Exercise goal
Every line holding the string "return" should be copied from the listing.

Dataset entries section start

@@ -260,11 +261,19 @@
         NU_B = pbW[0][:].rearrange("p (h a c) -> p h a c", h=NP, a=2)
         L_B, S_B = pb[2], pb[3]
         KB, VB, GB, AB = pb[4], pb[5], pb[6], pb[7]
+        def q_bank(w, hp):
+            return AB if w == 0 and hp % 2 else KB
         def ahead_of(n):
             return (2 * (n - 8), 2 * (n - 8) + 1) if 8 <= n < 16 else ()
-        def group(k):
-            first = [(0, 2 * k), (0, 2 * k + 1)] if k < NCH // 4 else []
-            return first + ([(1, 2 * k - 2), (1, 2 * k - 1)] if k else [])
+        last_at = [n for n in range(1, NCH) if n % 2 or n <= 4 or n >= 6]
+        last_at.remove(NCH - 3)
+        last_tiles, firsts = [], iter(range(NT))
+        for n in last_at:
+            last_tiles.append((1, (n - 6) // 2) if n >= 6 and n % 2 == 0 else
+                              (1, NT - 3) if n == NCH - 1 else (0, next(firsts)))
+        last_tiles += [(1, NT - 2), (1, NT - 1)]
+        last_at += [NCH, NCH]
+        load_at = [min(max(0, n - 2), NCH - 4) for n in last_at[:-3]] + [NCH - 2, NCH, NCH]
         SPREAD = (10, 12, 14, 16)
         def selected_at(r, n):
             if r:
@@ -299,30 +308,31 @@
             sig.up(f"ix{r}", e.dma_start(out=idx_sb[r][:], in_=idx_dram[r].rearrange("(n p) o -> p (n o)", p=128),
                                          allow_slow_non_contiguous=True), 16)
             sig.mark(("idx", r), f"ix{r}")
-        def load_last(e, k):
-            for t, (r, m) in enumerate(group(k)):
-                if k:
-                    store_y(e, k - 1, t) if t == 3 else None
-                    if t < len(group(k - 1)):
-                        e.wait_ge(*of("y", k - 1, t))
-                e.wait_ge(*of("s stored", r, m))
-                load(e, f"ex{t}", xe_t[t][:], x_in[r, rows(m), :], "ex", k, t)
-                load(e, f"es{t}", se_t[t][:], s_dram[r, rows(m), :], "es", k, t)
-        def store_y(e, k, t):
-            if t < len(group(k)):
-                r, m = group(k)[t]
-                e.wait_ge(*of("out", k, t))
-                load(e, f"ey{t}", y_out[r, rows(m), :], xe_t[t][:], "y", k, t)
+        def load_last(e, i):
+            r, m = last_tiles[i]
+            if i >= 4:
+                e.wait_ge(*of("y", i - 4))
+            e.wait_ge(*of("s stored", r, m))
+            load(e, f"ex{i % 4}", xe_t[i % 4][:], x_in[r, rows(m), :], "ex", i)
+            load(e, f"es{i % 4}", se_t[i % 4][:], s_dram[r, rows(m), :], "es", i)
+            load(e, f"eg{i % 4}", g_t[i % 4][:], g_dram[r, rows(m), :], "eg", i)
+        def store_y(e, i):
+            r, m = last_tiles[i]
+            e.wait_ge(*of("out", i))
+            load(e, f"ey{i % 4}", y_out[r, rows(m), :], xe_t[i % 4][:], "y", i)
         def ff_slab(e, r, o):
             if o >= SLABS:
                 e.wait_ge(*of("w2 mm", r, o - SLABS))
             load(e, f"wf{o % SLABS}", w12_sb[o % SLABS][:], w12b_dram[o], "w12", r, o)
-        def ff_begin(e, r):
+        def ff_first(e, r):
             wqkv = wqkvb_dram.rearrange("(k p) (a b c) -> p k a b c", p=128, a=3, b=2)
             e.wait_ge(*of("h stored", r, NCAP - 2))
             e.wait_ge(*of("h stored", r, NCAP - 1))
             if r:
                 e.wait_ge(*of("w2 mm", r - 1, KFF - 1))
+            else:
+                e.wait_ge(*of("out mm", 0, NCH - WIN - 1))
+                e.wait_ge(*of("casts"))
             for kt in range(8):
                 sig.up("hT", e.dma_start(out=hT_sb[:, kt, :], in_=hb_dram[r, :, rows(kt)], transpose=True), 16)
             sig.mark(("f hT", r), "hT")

Dataset entries section end
Dataset entries section start

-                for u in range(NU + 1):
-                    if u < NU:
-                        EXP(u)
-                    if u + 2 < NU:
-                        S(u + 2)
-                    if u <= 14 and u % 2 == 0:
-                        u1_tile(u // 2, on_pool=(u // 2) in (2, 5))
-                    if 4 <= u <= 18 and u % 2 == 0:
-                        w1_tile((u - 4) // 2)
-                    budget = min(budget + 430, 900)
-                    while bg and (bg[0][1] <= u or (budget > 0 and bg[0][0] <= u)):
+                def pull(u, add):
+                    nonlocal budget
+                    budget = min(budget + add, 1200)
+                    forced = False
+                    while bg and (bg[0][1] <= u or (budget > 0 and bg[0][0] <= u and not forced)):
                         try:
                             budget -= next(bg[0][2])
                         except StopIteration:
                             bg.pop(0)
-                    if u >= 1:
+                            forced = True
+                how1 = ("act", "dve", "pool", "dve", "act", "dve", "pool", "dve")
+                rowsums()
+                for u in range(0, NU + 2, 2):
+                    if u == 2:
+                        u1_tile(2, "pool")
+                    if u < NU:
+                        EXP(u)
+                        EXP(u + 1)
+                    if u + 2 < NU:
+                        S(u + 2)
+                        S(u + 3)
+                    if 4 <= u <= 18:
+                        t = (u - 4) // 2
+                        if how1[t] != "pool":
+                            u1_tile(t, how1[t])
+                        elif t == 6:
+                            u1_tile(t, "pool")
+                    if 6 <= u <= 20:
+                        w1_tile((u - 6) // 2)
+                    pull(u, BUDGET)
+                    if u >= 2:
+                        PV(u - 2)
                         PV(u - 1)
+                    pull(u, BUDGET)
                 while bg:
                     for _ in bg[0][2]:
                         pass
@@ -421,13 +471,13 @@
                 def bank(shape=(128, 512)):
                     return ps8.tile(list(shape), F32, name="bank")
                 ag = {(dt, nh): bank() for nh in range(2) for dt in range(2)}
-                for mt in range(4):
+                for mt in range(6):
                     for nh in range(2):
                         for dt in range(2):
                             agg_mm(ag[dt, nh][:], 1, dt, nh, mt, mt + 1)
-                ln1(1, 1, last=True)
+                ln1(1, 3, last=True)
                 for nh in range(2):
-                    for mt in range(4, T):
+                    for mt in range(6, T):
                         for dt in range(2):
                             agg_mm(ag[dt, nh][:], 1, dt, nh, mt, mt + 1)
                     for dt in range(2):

Dataset entries section end

Task output
+            return AB if w == 0 and hp % 2 else KB
             return (2 * (n - 8), 2 * (n - 8) + 1) if 8 <= n < 16 else ()
-            return first + ([(1, 2 * k - 2), (1, 2 * k - 1)] if k else [])
                     return ps8.tile(list(shape), F32, name="bank")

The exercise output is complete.